Так вот, Н. Л. Степанов не избежал такой — почти общей! — участи. И я понимал, что ему должно быть горько читать рукопись, которая продолжает его темы двадцатых годов, но, увы, не содержит ссылок на его труды за пределами двадцатых годов, словно после того Степанова и не было. А ведь доктором наук он стал в пятидесятые годы (за диссертацию о баснях Крылова) и тогда же — профессором московского Университета, научным сотрудником Института мировой литературы имени Горького... Талант иссякал, звания росли.
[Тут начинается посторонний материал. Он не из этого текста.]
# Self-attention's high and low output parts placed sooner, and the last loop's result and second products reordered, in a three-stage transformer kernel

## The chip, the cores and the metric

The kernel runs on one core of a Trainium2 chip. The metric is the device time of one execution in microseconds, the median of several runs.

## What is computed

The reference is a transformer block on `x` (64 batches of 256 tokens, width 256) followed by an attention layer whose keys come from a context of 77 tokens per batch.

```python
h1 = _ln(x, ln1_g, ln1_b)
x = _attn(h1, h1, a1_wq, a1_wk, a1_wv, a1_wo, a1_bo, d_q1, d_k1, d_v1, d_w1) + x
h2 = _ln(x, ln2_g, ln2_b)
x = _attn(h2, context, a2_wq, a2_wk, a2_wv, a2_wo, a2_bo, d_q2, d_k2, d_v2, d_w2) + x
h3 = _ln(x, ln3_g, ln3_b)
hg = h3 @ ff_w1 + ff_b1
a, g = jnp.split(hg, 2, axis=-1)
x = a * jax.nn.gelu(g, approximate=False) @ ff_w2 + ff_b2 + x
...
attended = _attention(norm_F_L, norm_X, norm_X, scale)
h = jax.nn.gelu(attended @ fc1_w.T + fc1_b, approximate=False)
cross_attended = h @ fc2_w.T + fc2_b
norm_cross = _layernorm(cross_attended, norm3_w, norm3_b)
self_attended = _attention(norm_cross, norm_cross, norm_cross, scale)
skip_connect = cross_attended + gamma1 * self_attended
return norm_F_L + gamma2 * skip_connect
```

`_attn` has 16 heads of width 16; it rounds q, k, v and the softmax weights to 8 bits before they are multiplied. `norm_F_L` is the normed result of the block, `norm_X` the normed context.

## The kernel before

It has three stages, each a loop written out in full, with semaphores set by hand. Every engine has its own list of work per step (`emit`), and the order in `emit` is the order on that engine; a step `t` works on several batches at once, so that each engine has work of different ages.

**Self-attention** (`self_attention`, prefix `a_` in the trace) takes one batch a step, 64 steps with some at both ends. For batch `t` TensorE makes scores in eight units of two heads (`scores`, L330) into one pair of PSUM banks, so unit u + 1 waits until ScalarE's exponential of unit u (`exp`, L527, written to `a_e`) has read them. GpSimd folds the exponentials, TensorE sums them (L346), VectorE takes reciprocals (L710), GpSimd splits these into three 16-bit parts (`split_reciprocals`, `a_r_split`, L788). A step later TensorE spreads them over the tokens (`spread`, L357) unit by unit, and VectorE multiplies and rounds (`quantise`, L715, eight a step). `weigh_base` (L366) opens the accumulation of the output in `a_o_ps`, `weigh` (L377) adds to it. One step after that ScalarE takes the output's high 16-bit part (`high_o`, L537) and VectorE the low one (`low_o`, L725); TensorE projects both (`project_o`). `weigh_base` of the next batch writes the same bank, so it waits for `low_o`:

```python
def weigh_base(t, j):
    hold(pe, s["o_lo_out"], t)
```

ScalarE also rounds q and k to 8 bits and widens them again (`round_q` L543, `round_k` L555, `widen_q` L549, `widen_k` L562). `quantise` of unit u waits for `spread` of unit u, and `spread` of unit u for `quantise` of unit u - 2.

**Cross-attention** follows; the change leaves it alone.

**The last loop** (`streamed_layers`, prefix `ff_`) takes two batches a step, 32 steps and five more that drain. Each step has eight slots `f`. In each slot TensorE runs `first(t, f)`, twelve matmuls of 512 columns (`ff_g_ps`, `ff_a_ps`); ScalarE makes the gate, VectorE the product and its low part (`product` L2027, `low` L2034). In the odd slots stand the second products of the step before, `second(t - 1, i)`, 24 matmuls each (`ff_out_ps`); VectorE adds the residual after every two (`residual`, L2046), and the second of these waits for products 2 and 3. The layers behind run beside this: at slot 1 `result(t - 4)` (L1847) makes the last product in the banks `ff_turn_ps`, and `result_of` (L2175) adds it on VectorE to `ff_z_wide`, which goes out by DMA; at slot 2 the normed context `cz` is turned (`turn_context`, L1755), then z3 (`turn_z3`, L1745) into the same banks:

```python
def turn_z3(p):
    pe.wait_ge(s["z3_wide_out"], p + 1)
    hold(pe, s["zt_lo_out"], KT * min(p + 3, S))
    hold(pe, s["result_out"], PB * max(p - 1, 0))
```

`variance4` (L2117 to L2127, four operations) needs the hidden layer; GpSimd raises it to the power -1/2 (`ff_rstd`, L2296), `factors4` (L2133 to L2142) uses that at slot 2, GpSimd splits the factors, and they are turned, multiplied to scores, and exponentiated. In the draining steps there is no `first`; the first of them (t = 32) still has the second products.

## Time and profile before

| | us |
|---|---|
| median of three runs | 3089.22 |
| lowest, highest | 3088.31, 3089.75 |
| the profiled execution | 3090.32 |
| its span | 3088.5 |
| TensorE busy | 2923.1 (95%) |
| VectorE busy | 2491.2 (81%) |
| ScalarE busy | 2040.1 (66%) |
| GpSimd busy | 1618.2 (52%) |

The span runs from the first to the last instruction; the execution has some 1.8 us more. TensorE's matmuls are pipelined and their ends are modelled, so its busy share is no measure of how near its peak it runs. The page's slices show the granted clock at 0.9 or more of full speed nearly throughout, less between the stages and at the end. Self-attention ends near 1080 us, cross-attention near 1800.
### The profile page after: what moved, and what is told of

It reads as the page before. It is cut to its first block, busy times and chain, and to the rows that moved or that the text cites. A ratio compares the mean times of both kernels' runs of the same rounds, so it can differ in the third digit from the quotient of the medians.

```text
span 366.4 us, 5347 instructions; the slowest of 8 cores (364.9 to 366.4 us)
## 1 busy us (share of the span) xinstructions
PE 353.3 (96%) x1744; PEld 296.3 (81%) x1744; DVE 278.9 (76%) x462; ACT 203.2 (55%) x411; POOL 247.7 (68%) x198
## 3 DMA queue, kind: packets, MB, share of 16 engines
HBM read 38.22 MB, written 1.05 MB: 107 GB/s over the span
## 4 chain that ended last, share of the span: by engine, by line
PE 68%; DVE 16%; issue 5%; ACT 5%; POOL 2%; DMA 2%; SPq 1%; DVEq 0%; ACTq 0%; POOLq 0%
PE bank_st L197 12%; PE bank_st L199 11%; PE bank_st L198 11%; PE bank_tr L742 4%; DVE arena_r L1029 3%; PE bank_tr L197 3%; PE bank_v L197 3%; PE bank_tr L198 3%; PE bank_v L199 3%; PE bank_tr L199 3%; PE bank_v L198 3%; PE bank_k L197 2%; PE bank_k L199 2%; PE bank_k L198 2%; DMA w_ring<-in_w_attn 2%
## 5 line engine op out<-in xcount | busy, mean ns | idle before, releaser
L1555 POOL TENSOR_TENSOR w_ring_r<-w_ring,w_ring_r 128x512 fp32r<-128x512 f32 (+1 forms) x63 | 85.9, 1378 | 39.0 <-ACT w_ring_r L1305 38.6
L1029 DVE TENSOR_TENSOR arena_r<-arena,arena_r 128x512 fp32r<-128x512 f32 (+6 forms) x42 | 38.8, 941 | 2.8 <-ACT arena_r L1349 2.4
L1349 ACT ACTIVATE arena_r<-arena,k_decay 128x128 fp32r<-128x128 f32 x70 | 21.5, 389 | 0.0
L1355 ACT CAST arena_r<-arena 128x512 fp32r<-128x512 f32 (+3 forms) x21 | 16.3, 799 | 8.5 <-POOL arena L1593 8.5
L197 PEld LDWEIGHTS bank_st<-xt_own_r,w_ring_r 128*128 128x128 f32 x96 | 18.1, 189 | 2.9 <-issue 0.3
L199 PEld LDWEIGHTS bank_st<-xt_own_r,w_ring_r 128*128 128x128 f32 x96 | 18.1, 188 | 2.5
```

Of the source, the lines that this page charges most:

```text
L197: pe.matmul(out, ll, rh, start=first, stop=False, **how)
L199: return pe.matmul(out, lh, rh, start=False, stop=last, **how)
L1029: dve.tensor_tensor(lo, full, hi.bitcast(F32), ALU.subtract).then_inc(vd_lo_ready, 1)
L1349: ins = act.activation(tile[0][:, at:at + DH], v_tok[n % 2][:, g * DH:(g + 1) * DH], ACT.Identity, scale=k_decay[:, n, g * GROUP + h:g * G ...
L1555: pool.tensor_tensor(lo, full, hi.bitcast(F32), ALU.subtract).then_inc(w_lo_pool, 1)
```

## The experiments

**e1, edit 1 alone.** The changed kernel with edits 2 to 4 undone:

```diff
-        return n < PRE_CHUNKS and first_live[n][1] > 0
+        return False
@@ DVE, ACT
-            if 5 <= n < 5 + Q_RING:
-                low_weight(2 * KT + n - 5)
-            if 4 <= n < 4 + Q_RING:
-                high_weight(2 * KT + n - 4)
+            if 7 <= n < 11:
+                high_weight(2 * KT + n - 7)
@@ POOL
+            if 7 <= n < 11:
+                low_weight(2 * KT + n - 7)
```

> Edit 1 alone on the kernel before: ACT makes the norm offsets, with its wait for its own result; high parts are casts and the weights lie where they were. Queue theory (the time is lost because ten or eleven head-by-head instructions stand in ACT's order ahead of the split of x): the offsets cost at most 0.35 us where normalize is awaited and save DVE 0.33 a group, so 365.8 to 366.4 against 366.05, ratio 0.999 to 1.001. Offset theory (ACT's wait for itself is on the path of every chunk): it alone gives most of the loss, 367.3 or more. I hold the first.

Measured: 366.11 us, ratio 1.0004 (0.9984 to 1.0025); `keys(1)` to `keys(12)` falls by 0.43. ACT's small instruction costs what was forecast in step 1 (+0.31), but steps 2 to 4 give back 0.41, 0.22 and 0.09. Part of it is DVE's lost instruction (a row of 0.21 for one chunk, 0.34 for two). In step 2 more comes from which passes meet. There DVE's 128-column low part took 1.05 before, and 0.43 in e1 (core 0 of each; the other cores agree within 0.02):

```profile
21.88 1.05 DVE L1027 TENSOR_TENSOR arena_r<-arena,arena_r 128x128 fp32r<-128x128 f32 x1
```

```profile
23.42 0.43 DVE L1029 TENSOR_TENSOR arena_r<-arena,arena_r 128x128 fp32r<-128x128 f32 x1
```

Впрочем, трудно сказать, иссякал ли талант или его обладатель выдав- ливал его из себя. Н. Л. Степанов вел жизнь трудную, нуждался в большом, систематическом заработке для содержания тяжело больного сына, и он писал, писал, писал, все теснее прижимаясь к общей линии и все очевиднее банализируя свой стиль, приглушая мысли и отодвигая в сторону пристрастия. Но ведь о моей несчастной «Материи стиха» пишет рецензию не тот молодой критик, ученик Тынянова, который был влюблен в футуризм и Хлебникова, а солидный профессор, позабывший о былых увлечениях и ставший «одним из...». Нет, дурного Н. Л. Степанов не делал никогда, он только подавил в себе самом свой дар и свою оригинальность. Или это тоже — дурное?